SmartGrow helps residential and commercial gardeners save on herbicide, fertilizer and water, Blacker said, and can boost production of plants such as tomatoes and peppers. Some nursery owners have said that the product has saved them thousands of dollars in herbicide, labor and watering costs.

While the idea of using products made of human hair for gardening might seem bizarre, the production method used is similar to the way human hair wigs are made. The hair is collected, sanitized and woven into mats in a rug-weaving-like process in a factory in China.

New mats make gardening hair-raising

So far, World Response hasn't used American hair, according to Blacker. The reason is that too much American hair is dyed and chemically treated, making it unsuitable for growing food. And there are also no markets or collection systems for human hair in the US. In China, much of the human hair collected is sold to wig makers. Other hair is bought for extraction of its component keratin, which is used in making pizza and bagel dough.

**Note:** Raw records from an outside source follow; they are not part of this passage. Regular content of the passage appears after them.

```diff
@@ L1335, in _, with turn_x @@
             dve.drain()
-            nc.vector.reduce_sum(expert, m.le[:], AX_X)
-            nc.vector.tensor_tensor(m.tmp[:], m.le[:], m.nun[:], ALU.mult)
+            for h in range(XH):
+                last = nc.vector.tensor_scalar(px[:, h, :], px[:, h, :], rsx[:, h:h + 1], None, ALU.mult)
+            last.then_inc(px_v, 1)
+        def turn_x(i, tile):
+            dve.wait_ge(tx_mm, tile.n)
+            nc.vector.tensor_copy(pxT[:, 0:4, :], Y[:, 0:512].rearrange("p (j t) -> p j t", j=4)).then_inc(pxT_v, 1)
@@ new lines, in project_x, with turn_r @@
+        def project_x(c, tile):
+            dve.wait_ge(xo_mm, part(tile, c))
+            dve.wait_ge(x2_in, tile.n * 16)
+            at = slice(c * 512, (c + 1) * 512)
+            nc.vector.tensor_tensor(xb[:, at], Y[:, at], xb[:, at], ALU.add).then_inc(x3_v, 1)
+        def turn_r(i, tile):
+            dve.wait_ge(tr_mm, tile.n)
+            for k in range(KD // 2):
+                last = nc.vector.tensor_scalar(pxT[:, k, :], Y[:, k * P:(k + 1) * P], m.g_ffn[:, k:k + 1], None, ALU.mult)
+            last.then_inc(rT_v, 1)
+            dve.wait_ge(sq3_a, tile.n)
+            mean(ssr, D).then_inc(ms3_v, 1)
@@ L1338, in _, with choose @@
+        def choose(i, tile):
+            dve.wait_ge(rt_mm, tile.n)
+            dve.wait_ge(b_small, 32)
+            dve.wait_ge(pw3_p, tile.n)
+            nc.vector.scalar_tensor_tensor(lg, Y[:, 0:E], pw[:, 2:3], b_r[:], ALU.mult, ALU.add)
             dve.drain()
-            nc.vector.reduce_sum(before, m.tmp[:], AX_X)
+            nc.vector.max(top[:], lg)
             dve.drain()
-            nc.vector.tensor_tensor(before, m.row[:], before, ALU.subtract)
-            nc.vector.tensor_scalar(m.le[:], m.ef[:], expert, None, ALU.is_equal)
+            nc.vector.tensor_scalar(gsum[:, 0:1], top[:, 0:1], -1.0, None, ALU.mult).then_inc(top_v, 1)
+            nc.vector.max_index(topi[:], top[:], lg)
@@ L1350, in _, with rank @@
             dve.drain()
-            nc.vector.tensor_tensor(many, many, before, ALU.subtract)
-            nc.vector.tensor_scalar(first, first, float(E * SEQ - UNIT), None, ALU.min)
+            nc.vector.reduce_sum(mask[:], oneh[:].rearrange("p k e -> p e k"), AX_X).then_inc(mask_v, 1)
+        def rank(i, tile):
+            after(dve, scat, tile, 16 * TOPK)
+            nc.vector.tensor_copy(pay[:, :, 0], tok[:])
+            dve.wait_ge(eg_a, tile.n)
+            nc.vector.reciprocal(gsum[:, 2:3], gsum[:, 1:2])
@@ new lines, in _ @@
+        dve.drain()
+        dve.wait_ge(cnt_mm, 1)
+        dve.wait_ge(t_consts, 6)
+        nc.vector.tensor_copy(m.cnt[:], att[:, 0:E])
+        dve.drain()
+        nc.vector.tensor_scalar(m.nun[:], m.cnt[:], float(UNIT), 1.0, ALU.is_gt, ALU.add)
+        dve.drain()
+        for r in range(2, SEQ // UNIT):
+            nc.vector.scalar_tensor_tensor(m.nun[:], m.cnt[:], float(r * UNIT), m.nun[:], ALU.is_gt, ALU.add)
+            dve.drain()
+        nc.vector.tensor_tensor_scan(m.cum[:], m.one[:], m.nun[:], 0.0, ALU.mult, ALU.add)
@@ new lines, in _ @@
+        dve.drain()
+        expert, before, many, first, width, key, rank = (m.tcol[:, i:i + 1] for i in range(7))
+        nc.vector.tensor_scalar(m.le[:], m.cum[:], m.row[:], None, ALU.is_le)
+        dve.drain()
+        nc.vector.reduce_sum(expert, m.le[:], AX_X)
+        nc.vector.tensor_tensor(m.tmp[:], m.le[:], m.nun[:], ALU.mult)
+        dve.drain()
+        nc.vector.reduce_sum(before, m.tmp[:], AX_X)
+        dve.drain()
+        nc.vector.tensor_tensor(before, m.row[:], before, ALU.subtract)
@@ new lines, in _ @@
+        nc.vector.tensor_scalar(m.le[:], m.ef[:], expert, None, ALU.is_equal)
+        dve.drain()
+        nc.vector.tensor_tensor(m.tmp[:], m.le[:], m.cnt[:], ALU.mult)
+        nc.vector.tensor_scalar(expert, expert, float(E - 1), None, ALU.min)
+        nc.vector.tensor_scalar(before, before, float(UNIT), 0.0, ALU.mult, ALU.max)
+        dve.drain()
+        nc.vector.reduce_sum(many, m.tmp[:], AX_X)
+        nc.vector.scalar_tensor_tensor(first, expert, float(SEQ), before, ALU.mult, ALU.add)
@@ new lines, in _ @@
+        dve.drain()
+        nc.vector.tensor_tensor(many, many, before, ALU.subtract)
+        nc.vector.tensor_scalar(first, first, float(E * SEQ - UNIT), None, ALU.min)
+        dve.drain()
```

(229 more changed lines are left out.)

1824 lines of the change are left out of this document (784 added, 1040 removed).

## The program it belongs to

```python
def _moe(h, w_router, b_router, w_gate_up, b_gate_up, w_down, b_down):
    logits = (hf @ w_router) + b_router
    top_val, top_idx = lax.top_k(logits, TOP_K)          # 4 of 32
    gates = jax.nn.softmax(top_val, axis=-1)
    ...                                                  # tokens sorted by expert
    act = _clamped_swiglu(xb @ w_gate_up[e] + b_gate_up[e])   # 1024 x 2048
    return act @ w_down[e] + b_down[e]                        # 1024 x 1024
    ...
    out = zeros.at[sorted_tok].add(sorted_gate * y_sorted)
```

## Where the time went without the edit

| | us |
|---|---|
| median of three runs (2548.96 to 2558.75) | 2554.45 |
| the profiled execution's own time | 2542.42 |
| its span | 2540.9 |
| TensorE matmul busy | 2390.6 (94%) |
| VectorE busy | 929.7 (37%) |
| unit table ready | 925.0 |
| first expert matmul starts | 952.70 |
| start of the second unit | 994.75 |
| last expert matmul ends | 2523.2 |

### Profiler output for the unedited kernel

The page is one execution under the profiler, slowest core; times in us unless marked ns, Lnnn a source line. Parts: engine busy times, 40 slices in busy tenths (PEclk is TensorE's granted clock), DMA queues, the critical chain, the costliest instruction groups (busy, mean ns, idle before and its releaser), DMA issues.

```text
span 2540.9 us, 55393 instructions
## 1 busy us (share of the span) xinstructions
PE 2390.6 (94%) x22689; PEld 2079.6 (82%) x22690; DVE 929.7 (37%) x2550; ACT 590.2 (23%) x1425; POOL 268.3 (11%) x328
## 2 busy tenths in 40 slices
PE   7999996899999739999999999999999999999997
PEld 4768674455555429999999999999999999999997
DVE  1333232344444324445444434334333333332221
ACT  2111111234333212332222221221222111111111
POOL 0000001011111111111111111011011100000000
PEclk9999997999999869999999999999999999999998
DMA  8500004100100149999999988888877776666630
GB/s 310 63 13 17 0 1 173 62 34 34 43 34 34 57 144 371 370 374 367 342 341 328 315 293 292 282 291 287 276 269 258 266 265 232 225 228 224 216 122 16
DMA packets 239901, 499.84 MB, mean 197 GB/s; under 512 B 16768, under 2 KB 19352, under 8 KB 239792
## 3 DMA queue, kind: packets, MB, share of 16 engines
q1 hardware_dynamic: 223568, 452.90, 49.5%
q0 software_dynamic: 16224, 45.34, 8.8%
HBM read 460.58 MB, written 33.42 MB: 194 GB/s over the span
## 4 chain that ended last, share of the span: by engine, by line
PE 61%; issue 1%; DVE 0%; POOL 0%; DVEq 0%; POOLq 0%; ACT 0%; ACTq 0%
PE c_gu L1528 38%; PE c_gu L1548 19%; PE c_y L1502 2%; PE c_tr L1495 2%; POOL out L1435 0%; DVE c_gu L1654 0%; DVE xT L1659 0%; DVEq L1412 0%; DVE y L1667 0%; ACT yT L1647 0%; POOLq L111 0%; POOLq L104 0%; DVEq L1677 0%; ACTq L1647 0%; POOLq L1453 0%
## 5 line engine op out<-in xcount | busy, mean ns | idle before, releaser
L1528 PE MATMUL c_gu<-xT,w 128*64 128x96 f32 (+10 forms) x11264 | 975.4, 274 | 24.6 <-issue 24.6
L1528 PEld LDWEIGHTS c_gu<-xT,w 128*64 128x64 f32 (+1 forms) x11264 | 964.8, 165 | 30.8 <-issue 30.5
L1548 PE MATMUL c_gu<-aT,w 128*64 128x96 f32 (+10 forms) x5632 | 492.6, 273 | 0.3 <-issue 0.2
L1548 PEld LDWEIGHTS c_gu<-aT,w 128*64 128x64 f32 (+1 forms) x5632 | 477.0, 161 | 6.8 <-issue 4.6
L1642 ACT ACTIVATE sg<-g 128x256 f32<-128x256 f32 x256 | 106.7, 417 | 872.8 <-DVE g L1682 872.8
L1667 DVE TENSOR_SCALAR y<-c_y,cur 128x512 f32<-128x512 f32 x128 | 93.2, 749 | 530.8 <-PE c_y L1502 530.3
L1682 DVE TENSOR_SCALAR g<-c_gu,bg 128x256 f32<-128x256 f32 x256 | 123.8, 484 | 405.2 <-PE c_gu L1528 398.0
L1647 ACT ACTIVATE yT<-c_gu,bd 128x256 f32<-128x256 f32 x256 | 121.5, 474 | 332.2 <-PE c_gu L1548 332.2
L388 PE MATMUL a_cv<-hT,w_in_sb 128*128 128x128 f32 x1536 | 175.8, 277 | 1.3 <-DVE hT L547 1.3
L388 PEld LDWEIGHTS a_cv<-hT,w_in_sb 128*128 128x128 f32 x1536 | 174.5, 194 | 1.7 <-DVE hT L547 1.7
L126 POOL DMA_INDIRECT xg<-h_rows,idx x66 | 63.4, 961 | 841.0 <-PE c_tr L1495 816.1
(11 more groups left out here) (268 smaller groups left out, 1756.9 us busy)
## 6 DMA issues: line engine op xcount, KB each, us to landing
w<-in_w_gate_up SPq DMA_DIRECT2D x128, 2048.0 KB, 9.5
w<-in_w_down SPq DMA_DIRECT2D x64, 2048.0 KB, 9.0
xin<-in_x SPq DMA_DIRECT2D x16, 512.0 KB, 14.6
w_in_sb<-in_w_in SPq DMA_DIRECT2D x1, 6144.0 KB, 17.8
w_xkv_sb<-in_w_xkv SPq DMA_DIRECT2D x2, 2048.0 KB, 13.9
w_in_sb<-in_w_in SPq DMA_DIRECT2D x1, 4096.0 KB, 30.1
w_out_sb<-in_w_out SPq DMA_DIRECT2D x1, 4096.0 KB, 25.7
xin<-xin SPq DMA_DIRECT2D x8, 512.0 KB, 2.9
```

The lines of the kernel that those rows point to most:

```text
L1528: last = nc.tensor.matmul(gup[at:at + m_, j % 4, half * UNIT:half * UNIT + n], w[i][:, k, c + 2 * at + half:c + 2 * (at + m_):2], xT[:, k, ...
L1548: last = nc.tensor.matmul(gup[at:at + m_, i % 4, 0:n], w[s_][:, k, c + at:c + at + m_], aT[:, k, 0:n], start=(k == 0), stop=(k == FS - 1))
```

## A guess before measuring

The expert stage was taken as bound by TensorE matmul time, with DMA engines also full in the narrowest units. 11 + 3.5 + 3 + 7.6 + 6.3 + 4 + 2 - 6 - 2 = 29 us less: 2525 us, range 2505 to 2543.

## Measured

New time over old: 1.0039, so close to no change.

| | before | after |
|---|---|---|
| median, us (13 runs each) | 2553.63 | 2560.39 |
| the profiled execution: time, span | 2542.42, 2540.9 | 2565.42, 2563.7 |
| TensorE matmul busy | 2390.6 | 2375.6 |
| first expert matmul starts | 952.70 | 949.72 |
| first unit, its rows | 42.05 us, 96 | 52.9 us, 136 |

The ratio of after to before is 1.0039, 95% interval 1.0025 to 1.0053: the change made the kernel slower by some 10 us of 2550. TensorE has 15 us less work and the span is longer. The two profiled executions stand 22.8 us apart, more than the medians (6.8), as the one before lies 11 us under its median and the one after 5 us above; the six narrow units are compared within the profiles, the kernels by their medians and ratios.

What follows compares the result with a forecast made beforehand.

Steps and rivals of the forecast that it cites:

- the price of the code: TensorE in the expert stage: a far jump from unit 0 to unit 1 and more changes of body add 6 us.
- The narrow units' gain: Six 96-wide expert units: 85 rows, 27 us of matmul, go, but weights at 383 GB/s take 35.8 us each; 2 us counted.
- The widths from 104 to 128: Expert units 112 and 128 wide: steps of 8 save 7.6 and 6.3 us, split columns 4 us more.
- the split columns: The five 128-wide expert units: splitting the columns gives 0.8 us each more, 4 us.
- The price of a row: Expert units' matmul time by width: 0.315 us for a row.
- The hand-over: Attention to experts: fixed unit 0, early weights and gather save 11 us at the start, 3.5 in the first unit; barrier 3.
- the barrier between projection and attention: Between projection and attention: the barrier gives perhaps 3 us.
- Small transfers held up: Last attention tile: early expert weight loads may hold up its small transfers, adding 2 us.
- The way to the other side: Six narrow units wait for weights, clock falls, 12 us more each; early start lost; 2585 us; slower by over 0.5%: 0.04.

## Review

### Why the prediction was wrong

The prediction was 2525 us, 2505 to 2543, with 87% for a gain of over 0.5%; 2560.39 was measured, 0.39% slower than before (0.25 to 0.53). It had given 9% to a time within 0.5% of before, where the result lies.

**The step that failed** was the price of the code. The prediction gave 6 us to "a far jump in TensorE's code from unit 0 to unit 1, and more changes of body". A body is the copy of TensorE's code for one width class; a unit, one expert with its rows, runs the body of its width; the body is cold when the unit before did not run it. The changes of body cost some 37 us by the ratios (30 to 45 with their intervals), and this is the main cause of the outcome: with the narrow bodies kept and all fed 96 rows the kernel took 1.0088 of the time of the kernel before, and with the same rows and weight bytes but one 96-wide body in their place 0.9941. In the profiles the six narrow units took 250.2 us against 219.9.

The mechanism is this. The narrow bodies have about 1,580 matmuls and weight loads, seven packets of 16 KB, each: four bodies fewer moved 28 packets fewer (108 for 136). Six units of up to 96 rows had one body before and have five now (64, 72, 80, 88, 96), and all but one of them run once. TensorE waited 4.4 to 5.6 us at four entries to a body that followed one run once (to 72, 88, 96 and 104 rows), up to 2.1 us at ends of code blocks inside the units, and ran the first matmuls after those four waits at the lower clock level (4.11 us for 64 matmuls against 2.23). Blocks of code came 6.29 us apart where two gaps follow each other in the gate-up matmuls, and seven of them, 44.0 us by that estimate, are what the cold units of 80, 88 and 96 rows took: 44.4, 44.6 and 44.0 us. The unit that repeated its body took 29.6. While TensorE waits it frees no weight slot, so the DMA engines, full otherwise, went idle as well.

Maurice "Boo" Hanson, a spokesman for SmartGrow, and who owns Hanson Farms in Cummings, Ga., said that placing SmartGrow mats under his tomatoes has boosted production by 48 percent.

Jack Kramer, a noted gardening author in Florida who's published more than 100 books, said he's never seen a SmartGrow mat but that several similar products made from animal hair are on the market and they work. "If it works with animal hair, it probably would work with human hair," Kramer said.

Zhang Shouan, a professor at the University of Florida's Tropical Research & Education Center in Homestead, said he's conducted preliminary trials of SmartGrow mats on tomatoes. While he found "a slightly increased yield compared to the untreated plants after a total of three harvests," he cautions that it's still too early to reach any final conclusion about the product's performance.

But the mats definitely are money savers for some. Brady Vogt, co-manager of Pelican Nursery in Naples, Florida., said he's used human-hair mats as a weed inhibitor in 1- and 3-gallon pots. He said they work better than the coconut-husk mats the nursery previously bought. They're also cheaper and can be re-used two or three times, unlike coconut mats, which fall apart after just one use.

The only problem at Pelican has been "psychological", according to Vogt. "The first time the nice ladies working here saw it, they said it was revolting," he said.